Saved data entries
□ □ □ □ □ □ □
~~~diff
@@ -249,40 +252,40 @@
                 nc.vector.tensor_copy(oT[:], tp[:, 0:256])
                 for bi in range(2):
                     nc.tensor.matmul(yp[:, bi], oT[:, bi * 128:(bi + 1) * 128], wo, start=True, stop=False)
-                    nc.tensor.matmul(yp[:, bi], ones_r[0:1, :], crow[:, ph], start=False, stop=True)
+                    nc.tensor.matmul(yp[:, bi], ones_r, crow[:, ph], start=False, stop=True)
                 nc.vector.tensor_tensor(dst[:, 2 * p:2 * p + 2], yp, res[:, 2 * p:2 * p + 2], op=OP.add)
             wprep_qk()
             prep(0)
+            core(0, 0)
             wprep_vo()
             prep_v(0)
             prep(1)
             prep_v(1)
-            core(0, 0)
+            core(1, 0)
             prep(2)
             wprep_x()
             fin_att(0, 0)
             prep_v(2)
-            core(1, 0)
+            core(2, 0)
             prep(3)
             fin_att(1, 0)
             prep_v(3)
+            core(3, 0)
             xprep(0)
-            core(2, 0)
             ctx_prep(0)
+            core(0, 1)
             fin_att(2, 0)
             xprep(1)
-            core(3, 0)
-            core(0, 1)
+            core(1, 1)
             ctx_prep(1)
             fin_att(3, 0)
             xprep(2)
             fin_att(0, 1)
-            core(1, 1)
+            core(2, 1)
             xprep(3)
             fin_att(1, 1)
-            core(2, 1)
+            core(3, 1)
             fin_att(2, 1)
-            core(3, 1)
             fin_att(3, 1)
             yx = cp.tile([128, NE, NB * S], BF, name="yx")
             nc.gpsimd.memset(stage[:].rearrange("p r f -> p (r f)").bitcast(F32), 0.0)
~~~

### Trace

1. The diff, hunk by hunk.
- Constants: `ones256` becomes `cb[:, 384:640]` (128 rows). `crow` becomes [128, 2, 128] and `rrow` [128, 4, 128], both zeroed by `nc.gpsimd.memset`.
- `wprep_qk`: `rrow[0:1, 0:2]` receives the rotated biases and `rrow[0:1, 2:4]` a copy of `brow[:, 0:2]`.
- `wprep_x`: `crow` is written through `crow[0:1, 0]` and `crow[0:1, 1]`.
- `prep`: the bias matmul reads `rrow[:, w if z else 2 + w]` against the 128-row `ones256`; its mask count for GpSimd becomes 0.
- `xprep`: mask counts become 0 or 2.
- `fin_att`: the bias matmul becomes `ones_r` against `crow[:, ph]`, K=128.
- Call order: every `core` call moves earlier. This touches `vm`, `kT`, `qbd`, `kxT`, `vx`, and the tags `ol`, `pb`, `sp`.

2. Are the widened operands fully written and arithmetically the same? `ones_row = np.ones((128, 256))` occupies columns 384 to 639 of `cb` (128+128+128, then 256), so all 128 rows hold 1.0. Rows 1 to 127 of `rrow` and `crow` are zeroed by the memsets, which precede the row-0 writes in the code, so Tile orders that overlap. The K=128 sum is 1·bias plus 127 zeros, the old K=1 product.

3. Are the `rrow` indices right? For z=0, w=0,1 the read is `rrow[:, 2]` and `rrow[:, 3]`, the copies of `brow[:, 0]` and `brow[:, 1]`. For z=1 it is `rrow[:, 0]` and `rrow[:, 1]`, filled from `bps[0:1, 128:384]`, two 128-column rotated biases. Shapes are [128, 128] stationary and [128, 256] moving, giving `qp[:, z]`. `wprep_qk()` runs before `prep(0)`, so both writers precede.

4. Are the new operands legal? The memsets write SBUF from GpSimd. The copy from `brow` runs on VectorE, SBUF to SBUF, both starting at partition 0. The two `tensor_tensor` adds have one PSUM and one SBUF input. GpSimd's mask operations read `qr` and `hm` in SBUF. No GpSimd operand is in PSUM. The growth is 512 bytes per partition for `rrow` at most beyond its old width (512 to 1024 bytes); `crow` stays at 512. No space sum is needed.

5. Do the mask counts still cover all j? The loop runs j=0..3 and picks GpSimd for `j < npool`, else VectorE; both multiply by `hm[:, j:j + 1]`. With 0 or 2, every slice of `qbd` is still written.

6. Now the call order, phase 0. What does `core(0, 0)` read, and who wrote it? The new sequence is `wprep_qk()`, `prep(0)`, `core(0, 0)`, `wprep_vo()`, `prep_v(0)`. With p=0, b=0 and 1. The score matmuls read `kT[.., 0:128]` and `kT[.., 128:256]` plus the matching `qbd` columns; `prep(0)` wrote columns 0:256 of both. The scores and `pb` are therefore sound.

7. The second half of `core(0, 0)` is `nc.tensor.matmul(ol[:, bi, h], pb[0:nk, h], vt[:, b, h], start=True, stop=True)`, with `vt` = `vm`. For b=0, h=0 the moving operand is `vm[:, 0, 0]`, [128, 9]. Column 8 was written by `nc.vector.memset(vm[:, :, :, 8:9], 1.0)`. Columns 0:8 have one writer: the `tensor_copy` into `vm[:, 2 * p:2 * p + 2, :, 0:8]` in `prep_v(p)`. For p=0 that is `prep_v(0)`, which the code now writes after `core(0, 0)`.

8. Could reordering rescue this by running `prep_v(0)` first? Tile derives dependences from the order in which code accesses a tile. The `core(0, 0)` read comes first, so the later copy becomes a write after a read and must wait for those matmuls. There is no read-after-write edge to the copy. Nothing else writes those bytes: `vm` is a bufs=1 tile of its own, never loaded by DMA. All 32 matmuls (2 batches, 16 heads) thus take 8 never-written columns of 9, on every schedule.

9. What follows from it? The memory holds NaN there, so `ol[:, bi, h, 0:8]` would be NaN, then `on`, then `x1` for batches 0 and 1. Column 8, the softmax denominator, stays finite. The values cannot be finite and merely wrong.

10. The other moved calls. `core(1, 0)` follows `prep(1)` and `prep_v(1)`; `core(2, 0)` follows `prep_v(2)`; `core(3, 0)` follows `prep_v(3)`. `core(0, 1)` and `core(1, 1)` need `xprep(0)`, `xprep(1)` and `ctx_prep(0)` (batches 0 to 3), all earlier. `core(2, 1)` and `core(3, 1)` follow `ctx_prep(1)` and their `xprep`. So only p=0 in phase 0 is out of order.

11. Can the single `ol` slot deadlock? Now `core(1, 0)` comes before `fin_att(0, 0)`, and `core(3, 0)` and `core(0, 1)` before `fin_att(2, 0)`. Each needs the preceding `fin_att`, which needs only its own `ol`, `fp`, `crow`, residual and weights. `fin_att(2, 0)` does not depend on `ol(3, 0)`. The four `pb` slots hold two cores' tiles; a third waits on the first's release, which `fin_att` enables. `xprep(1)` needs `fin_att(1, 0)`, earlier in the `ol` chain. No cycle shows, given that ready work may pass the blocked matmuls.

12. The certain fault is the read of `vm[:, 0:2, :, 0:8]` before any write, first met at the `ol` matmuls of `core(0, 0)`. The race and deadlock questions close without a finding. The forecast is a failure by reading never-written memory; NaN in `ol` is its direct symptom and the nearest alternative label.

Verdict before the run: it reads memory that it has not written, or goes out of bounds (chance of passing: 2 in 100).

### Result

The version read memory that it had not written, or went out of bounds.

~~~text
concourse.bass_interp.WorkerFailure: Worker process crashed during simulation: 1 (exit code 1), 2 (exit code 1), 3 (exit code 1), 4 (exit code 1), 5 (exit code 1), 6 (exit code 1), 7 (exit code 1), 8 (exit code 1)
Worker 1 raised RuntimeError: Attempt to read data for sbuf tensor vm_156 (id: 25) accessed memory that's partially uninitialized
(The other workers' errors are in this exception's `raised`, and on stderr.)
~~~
□ □ □ □ □ □ □
Exercise brief:
Isolate the lines above that contain the word "does" and copy them.

Solution to this exercise:
6. Now the call order, phase 0. What does `core(0, 0)` read, and who wrote it? The new sequence is `wprep_qk()`, `prep(0)`, `core(0, 0)`, `wprep_vo()`, `prep_v(0)`. With p=0, b=0 and 1. The score matmuls read `kT[.., 0:128]` and `kT[.., 128:256]` plus the matching `qbd` columns; `prep(0)` wrote columns 0:256 of both. The scores and `pb` are therefore sound.
11. Can the single `ol` slot deadlock? Now `core(1, 0)` comes before `fin_att(0, 0)`, and `core(3, 0)` and `core(0, 1)` before `fin_att(2, 0)`. Each needs the preceding `fin_att`, which needs only its own `ol`, `fp`, `crow`, residual and weights. `fin_att(2, 0)` does not depend on `ol(3, 0)`. The four `pb` slots hold two cores' tiles; a third waits on the first's release, which `fin_att` enables. `xprep(1)` needs `fin_att(1, 0)`, earlier in the `ol` chain. No cycle shows, given that ready work may pass the blocked matmuls.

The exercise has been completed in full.